Le GNL doit être refroidi pour être liquide, et les fuites sont légion... Le gain environnemental est, finalement, assez limité. Cela n’empêche pas CMA CGM, qui y a recours, de se poser en défenseur de l’environnement. © Laurent Carré / Reporterre

Ces fuites sont loin d’être rares. En 2022, 3 millions de tonnes de méthane originaires de fuites sur des installations de production ont été détectées par satellite par l’Agence internationale de l’énergie. L’équivalent d’environ 220 millions de tonnes de CO2 émis dans l’atmosphère, soit plus que les émissions annuelles des Émirats arabes unis.
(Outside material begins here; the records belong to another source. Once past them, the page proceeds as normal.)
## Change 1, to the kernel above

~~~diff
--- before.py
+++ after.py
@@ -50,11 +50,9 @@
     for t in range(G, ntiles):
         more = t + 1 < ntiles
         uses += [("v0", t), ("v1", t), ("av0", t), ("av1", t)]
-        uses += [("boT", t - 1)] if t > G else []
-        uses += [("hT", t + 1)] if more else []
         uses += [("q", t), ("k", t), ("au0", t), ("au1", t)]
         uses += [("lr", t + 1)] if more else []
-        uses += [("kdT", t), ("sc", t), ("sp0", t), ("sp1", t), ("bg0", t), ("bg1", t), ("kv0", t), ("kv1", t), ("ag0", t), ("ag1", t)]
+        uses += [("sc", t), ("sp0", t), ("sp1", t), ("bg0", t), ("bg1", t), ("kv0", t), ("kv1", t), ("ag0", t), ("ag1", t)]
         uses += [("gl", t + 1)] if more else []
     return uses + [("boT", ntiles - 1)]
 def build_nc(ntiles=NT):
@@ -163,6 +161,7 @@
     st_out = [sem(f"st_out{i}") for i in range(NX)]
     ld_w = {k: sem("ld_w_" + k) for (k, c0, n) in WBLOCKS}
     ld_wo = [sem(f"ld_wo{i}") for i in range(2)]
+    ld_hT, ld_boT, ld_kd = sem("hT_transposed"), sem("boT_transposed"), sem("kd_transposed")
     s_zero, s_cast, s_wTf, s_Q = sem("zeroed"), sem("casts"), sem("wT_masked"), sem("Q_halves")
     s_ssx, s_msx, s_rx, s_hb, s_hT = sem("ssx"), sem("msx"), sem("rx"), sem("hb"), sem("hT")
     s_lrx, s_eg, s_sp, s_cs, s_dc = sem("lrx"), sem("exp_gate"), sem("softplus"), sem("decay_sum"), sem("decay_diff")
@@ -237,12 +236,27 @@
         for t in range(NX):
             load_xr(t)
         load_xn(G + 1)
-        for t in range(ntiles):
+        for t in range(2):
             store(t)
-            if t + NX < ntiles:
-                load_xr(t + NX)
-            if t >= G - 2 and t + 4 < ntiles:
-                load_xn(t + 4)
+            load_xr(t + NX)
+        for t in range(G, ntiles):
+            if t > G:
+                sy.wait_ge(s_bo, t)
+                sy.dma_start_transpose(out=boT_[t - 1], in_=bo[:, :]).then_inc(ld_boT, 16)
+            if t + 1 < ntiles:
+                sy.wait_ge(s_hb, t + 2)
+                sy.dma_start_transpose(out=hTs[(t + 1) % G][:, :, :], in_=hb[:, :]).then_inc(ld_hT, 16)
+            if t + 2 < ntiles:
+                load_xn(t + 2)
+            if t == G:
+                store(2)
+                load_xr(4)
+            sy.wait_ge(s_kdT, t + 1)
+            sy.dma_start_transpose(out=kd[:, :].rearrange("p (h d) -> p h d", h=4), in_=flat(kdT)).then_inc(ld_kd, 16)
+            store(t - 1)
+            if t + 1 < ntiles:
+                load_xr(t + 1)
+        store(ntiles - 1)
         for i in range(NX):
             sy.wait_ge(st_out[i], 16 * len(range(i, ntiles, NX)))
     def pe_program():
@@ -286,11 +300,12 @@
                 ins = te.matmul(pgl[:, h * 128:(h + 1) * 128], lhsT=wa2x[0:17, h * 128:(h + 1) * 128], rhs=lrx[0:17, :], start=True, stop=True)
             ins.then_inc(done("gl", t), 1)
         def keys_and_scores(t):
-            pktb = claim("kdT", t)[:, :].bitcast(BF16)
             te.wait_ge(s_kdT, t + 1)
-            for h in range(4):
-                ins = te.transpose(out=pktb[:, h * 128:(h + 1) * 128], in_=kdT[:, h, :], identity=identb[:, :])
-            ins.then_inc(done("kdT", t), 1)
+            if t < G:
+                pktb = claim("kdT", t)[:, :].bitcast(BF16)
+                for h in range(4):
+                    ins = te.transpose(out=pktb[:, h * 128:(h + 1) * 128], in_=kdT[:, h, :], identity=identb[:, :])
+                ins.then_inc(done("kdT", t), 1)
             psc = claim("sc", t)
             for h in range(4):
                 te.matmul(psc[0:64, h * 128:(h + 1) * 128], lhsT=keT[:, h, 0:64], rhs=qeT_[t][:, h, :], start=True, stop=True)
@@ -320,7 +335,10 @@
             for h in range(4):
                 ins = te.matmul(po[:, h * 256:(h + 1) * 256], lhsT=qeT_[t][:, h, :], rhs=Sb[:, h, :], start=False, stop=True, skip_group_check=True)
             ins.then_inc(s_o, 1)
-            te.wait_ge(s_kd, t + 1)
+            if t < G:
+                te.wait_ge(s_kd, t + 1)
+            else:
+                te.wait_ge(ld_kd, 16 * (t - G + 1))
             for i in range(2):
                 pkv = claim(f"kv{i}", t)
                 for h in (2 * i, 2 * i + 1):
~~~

Des déperditions ont également lieu lorsque le GNL est chargé dans les réservoirs des navires, selon l’ONG Transport & Environment.

Et les cargos à voiles ?

Le gain environnemental est, finalement, assez limité. D’après la feuille de route de décarbonation de la filière maritime de 2023, le GNL émet entre -17 % et +6 % d’équivalent CO2 que le fioul (ce pourcentage varie en fonction de l’origine du GNL et de la motorisation du navire). Le cabinet de conseil Carbone 4 estime quant à lui qu’il permet de réduire de 5 à 10 % les émissions par rapport au fioul. On est très loin de la recette miracle pour le climat.
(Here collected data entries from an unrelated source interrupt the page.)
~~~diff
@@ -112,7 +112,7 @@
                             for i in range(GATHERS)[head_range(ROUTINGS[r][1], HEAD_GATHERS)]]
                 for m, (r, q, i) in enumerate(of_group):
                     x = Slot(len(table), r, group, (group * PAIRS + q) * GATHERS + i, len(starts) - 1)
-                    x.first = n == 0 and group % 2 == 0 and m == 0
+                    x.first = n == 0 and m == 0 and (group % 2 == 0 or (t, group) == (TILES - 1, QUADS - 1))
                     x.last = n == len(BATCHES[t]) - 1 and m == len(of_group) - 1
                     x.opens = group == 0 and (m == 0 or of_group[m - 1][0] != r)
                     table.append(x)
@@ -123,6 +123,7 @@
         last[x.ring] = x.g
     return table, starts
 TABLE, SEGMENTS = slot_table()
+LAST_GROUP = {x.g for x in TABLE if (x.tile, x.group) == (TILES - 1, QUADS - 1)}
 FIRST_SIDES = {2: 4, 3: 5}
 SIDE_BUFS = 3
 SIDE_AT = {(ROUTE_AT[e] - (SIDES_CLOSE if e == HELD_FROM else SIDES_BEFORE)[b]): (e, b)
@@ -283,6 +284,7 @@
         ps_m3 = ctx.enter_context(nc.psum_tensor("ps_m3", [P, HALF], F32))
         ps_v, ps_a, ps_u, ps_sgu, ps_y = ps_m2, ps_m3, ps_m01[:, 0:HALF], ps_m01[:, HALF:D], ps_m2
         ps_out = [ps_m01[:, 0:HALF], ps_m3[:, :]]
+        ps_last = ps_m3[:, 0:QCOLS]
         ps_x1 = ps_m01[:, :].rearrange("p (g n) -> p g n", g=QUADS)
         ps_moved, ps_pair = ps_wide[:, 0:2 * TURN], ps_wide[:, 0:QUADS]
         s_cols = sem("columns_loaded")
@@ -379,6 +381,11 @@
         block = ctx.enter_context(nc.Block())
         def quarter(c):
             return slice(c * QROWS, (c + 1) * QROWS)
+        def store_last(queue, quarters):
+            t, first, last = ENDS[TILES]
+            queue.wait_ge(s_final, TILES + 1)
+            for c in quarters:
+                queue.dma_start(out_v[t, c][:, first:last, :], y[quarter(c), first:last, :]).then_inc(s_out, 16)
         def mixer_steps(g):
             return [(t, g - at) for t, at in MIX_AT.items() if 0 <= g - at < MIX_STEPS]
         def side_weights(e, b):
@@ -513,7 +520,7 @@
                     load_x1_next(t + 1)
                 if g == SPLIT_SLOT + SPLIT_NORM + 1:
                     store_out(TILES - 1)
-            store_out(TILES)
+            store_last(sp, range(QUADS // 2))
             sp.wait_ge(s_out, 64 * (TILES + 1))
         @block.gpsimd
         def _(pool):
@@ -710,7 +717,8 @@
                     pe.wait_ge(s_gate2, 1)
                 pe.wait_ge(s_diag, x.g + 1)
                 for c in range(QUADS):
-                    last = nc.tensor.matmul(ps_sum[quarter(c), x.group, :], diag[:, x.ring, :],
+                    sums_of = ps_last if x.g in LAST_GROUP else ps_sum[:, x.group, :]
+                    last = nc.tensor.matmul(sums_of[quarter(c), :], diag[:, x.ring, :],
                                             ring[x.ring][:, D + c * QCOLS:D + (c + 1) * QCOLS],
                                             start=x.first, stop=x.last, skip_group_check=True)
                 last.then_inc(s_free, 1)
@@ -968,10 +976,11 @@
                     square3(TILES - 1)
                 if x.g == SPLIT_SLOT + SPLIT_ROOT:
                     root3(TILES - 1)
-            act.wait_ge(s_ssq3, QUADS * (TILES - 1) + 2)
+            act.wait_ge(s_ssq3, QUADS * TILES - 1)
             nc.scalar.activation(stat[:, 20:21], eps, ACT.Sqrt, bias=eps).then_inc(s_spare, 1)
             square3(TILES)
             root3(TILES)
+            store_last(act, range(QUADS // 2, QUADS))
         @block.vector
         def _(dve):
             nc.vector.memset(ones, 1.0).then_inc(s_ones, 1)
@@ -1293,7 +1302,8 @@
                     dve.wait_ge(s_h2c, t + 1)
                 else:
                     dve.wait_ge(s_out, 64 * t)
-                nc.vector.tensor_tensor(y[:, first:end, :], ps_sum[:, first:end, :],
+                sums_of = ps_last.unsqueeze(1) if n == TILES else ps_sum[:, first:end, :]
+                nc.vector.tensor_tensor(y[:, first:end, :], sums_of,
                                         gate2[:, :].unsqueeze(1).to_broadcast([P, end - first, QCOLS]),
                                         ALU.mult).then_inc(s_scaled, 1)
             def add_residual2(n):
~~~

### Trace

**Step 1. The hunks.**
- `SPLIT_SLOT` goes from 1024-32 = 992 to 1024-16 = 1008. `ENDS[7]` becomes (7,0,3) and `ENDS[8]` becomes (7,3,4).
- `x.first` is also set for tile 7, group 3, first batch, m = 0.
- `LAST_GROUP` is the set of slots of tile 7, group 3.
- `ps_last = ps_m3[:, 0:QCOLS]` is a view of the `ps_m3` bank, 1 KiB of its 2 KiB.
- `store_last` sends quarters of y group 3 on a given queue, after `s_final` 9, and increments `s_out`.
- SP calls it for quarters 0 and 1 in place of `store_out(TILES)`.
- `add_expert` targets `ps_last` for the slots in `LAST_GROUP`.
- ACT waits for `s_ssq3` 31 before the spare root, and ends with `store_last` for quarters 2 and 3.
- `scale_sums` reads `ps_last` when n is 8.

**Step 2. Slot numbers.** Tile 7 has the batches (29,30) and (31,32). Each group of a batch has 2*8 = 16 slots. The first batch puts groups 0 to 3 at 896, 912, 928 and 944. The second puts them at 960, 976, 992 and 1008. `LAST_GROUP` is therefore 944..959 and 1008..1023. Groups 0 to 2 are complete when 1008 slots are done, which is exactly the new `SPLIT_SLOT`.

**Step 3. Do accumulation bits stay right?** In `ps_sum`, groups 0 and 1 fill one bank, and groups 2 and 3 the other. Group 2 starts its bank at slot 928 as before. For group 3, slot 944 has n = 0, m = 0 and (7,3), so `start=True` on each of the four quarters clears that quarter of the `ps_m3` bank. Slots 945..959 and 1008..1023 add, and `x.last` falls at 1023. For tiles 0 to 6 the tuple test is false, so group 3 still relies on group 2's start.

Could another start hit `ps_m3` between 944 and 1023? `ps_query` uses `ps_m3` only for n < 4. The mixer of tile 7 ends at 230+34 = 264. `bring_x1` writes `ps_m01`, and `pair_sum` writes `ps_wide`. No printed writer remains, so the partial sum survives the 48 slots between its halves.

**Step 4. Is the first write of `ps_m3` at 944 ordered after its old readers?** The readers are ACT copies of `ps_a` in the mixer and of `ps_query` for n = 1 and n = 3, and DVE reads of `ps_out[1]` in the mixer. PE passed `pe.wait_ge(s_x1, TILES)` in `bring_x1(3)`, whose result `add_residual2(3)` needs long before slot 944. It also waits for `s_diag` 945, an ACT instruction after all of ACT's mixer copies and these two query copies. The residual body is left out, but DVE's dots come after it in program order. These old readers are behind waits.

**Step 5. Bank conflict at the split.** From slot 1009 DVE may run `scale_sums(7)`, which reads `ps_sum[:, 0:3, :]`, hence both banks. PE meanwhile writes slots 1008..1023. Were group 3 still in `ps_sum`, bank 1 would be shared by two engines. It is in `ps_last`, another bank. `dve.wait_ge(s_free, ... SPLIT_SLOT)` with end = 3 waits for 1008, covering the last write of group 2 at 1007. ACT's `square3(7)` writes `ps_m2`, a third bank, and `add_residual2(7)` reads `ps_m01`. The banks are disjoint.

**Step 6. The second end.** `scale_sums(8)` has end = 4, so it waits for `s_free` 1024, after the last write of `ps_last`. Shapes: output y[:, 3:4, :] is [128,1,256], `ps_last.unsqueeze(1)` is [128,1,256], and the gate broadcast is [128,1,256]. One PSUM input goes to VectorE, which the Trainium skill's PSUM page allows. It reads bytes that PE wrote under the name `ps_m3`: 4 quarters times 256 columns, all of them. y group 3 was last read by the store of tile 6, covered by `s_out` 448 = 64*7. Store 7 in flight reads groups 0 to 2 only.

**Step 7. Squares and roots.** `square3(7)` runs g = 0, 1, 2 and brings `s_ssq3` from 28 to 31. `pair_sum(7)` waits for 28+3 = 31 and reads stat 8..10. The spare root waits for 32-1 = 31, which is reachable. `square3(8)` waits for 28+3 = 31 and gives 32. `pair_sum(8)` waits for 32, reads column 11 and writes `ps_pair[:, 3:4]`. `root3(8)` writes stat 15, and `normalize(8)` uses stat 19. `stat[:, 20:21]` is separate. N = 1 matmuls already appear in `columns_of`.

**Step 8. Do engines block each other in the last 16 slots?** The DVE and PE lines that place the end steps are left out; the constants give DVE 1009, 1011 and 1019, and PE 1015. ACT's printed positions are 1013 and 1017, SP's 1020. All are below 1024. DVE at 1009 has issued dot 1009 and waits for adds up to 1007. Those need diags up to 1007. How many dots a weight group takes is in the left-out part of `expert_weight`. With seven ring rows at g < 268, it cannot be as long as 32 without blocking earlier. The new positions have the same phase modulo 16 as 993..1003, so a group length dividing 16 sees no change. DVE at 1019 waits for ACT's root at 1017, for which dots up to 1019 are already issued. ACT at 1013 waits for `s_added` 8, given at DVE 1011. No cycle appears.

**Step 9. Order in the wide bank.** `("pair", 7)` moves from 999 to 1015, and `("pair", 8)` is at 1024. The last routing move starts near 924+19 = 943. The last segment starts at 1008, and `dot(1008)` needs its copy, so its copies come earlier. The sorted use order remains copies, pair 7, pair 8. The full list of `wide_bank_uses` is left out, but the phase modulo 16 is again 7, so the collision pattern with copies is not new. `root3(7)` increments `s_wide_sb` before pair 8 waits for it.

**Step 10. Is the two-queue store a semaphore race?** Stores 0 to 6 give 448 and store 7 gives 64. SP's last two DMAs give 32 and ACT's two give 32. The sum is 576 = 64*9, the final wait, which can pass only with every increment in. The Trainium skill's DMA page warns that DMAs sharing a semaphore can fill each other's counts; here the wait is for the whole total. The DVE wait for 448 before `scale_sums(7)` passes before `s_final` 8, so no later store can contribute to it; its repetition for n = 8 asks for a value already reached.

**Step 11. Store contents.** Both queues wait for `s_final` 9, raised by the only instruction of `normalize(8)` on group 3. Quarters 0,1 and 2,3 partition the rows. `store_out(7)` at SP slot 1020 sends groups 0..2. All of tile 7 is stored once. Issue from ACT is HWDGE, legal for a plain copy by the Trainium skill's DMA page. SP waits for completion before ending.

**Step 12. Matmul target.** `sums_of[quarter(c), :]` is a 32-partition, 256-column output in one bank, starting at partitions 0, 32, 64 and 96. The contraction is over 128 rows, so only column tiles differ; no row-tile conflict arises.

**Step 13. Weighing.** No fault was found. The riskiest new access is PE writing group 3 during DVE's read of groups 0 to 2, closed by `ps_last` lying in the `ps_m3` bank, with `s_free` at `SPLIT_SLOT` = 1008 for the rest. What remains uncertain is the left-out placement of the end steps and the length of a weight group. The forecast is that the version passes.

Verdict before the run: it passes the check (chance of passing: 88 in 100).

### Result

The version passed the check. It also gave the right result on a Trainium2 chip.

D’autres outils de décarbonation du transport maritime ont moins les honneurs. Pour découvrir les alternatives véliques, il faut chausser ses lunettes. Oubliez les slogans accrocheurs et les photos immenses. Pour le cargo à voiles Canopée et les kites Beyond the Sea — des cerfs-volants géants qui pourraient, selon leur concepteur, réduire d’environ 20 % la consommation de carburant des cargos —, il n’y a sur ce stand dédié au transport maritime que de petits encarts. Les voiliers-cargos français de Grain de Sail et de Towt, qui réalisent la prouesse de transporter des marchandises de manière quasi entièrement décarbonée, ne sont même pas évoqués.

Lire aussi : Cerfs-volants, cargos à voiles… Les bateaux du futur, c’est pour bientôt

Est-ce parce qu’ils n’ont pas signé, comme CMA CGM, un chèque de 2 millions d’euros pour soutenir la conférence ? Ou parce que leur approche diverge du solutionnisme technologique ambiant ? Quand on sait que le changement climatique est l’une des principales menaces qui pèsent sur l’océan, on aurait pu espérer que l’Unoc mette en valeur des acteurs qui sabrent les émissions à leur racine. Et non des carburants qui y contribuent.